Dengan kata lain, kesedihan bukan lagi sekadar ungkapan emosi, melainkan strategi untuk mendulang keuntungan di dunia digital.
Sadfishing sebagai Eksploitasi Ekonomi Modern
Dalam penelitian mahasiswa UGM yang dikutip dari CNBC Indonesia, ditemukan bahwa sadfishing telah mendorong tren eksploitasi empati orang lain. Beberapa pengguna sengaja membuat konten manipulatif untuk menarik perhatian dan mendorong orang berdonasi.
Fenomena ini disebut sebagai eksploitasi ekonomi modern, di mana keterbatasan atau kesulitan hidup dipresentasikan sebagai komoditas untuk mendapatkan penghasilan instan.

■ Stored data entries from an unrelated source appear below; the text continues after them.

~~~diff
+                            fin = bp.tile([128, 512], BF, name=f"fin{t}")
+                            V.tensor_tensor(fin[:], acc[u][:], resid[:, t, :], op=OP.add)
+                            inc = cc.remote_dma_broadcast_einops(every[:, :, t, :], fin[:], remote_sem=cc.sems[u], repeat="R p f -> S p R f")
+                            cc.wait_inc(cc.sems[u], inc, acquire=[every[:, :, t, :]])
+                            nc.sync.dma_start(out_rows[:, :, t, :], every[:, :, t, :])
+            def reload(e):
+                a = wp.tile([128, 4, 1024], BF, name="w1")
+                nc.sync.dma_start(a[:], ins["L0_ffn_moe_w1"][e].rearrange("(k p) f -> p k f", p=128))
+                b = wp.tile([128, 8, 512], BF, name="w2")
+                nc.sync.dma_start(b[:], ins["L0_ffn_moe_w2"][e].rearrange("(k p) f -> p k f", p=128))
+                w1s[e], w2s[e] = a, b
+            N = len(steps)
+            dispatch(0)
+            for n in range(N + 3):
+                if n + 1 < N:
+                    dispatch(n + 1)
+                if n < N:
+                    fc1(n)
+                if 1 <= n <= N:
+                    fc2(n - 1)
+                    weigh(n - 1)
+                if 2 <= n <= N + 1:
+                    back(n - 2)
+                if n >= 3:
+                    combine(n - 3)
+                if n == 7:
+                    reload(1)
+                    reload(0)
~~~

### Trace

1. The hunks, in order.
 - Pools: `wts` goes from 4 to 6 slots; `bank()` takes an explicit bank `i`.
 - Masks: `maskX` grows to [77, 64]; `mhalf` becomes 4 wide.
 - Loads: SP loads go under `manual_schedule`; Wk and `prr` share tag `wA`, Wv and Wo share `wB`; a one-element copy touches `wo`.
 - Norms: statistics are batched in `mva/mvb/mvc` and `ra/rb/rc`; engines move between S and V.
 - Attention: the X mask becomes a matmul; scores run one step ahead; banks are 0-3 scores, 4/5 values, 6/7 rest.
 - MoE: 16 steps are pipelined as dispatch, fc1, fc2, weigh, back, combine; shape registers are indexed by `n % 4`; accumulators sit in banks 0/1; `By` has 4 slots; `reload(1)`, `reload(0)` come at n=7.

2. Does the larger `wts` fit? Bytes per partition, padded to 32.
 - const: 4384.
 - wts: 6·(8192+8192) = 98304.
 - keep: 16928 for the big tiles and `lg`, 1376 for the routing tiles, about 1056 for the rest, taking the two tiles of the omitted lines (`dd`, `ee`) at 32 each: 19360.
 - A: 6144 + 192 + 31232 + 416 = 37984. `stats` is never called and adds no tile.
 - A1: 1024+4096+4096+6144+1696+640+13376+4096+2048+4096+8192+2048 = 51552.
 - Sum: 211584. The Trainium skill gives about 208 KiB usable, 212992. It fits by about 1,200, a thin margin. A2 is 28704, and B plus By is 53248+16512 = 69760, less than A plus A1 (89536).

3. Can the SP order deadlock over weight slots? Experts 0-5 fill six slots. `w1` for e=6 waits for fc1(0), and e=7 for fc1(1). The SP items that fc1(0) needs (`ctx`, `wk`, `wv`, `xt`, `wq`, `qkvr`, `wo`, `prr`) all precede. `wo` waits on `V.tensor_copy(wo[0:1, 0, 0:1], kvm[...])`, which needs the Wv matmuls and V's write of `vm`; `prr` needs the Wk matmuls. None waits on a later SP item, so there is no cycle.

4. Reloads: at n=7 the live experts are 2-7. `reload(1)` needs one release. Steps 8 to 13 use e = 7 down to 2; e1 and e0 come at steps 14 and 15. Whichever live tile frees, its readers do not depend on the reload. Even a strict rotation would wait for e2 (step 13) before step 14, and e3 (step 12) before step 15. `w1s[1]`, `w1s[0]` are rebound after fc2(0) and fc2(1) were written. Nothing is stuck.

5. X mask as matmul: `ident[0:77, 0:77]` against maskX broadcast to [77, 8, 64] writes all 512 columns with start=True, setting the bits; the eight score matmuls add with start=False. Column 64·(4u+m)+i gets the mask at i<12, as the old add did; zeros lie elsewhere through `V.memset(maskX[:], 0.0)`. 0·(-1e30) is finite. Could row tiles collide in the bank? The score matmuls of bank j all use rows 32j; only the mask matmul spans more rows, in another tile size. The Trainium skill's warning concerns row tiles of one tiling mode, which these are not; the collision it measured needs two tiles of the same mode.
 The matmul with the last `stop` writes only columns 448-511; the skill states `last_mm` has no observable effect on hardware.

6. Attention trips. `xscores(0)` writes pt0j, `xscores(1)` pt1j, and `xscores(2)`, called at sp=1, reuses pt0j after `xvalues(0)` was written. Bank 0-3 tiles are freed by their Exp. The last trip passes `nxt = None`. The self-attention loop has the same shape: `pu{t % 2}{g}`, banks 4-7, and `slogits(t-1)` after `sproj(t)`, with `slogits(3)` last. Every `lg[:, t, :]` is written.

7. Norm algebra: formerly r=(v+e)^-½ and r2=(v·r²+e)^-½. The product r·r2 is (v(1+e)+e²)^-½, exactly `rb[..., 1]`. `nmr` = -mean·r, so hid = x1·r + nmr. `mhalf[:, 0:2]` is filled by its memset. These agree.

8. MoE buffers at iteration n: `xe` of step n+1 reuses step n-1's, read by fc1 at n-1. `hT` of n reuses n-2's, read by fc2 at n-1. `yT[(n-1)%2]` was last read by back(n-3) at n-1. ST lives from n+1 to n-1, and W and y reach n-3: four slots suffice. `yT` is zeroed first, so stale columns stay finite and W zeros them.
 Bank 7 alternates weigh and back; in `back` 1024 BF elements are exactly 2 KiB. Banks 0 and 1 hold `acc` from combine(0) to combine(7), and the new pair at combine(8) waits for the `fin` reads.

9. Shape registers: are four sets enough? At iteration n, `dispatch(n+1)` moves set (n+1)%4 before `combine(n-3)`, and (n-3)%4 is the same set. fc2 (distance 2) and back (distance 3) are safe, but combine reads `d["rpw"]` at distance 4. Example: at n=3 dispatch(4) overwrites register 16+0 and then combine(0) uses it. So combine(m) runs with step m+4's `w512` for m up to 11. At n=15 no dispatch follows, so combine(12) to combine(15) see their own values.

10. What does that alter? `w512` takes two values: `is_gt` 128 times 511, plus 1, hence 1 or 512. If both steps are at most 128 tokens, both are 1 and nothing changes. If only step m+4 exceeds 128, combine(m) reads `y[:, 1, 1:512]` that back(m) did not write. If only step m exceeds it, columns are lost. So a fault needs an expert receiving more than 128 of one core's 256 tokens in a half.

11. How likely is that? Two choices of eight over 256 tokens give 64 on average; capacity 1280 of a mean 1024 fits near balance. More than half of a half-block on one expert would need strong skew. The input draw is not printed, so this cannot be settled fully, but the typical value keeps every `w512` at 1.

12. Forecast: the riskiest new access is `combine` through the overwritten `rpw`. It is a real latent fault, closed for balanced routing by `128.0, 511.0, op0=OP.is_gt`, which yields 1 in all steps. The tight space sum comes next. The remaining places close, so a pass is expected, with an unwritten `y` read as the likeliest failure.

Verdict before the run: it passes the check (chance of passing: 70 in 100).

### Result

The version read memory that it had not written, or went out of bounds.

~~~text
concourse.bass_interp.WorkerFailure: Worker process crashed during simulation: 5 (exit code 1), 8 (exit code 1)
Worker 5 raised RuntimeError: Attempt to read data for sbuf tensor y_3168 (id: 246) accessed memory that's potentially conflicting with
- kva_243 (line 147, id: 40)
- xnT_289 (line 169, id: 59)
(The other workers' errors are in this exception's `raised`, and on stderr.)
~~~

Lebih jauh, penelitian ini juga menyoroti meningkatnya konten pemberian hadiah daring, di mana para kreator berusaha menarik simpati agar mendapatkan gift atau sumbangan digital.
Dampak buruknya adalah penurunan kreativitas dan minimnya inovasi dalam konten digital. Orang-orang lebih memilih jalur instan dengan menjual kesedihan daripada menciptakan sesuatu yang bermakna.
Dampak Buruk Sadfishing terhadap Ruang Digital
Jika terus dibiarkan, sadfishing bisa membawa berbagai dampak negatif bagi ekosistem digital, di antaranya:
- Menormalisasi eksploitasi kesedihan → Kesedihan dan penderitaan dijadikan alat utama dalam produksi konten.
- Menurunkan standar etika di media sosial → Masyarakat menjadi lebih permisif terhadap konten eksploitasi.
- Mengaburkan batas antara fakta dan manipulasi → Sulit membedakan apakah kisah yang dibagikan benar-benar real atau sekadar dibuat-buat.
- Meningkatkan distrust terhadap konten digital → Netizen semakin skeptis terhadap narasi kesedihan karena banyaknya konten yang diduga manipulatif.
Fenomena ini tidak hanya merugikan individu yang benar-benar membutuhkan, tetapi juga merusak tatanan norma di masyarakat, di mana orang lebih sibuk mencari simpati daripada mencari solusi nyata atas masalah hidup mereka.
Solusi: Literasi Digital sebagai Benteng Perlindungan
Untuk mengatasi maraknya sadfishing, penting bagi masyarakat untuk memiliki literasi digital yang kuat. Beberapa langkah yang bisa dilakukan adalah:
- Meningkatkan kesadaran terhadap pola eksploitasi media → Publik harus lebih kritis dalam menyikapi konten yang mengandalkan kesedihan berlebihan.
- Meneliti kebenaran informasi sebelum berempati → Tidak semua kisah menyedihkan di media sosial benar adanya. Lakukan verifikasi sebelum bertindak.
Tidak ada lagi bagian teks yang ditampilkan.